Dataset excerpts
• • • • •

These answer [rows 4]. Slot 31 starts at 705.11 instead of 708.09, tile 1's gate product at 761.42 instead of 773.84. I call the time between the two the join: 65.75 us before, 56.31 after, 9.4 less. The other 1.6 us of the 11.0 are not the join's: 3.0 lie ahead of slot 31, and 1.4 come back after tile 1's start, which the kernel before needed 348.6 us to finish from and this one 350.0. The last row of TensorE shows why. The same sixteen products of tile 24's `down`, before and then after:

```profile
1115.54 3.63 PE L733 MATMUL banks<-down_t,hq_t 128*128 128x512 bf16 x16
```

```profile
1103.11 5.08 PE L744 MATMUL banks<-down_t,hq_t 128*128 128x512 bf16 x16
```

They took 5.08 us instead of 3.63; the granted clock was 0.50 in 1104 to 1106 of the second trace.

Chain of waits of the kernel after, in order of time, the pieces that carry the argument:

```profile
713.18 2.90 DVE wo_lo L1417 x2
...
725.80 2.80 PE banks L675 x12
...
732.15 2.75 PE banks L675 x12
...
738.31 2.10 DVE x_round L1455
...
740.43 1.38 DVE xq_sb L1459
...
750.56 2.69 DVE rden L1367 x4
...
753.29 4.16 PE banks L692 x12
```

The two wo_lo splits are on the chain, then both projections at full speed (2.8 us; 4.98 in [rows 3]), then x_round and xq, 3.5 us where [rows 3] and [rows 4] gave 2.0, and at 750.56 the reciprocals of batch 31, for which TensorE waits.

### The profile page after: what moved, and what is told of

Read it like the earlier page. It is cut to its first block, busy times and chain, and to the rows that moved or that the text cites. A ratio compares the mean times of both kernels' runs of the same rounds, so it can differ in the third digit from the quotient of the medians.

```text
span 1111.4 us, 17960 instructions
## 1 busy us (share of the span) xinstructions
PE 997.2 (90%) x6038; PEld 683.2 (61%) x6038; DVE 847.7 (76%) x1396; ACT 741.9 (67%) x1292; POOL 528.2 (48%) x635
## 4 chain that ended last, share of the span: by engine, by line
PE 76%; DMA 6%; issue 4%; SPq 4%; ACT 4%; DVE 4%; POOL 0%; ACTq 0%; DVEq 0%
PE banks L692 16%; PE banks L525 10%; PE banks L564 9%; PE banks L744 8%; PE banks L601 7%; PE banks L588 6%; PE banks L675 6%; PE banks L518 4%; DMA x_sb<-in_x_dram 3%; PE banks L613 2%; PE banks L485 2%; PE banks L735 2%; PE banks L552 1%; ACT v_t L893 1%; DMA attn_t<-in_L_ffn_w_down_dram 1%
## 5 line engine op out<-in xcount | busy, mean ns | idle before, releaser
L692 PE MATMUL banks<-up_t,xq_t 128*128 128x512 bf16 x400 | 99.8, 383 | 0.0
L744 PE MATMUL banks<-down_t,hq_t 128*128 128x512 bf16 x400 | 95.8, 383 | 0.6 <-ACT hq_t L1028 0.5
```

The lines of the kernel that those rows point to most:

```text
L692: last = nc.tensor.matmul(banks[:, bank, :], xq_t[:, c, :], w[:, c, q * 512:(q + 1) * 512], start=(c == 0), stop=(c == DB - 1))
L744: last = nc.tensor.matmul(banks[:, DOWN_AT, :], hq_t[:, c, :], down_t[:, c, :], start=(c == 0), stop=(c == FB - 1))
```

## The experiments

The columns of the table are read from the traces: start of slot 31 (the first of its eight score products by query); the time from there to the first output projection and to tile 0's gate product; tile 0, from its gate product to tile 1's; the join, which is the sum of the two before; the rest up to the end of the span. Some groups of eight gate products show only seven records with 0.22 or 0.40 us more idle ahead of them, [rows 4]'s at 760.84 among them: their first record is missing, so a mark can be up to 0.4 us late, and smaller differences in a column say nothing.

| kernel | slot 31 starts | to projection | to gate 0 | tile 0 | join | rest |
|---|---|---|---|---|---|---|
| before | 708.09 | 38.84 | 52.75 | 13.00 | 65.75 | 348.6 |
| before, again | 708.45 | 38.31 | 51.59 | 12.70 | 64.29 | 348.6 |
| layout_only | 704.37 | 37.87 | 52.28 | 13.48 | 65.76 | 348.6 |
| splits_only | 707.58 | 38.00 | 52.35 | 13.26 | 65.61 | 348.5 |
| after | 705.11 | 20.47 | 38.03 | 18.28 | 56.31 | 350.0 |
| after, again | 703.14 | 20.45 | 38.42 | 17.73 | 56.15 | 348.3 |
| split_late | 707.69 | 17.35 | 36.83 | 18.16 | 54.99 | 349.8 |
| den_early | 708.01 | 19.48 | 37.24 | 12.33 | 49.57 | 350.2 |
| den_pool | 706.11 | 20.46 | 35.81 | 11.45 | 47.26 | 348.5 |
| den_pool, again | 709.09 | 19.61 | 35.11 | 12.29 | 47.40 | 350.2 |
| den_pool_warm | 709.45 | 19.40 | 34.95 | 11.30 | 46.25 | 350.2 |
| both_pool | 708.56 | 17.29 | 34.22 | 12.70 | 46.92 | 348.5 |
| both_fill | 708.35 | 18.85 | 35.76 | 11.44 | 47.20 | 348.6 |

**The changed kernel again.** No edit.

• • • • •

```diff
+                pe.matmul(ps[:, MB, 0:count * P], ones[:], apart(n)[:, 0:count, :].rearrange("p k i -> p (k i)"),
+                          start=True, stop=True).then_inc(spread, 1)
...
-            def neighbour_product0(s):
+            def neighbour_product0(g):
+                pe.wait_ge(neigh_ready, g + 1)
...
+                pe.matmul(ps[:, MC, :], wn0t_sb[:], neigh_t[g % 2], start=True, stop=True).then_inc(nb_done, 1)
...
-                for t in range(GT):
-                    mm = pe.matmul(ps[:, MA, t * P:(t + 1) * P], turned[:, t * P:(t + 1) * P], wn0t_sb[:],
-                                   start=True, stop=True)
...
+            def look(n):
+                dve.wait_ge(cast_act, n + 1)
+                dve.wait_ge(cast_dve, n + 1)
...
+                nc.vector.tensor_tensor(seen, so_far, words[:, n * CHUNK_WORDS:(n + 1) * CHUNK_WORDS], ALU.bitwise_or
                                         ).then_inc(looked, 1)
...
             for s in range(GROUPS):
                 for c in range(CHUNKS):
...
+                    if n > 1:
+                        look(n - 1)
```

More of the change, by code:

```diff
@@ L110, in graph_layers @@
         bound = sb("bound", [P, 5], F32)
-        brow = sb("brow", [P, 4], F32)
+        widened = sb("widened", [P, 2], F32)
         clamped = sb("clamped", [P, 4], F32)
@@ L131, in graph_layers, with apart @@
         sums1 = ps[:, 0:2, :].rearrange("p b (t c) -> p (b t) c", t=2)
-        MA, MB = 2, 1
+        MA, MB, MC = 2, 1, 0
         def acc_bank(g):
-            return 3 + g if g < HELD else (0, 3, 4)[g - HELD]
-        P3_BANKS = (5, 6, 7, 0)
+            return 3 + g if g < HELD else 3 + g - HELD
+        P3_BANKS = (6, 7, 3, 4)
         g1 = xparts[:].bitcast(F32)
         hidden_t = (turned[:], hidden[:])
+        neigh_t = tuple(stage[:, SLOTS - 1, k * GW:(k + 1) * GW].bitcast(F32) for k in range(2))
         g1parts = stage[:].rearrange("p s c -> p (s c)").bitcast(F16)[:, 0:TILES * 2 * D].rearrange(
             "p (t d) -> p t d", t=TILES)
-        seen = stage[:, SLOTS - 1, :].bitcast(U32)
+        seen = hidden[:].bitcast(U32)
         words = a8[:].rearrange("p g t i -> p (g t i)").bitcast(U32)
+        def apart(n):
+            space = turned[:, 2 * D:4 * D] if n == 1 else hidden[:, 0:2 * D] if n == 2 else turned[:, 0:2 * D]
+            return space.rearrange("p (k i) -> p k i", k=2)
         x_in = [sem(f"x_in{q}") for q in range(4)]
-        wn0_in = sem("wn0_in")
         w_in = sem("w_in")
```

• • • • •

◆ TO DO: Once you find the string "else" in a line of the records, copy that line.

◆ SOLUTION:
-            return 3 + g if g < HELD else (0, 3, 4)[g - HELD]
+            return 3 + g if g < HELD else 3 + g - HELD
+            space = turned[:, 2 * D:4 * D] if n == 1 else hidden[:, 0:2 * D] if n == 2 else turned[:, 0:2 * D]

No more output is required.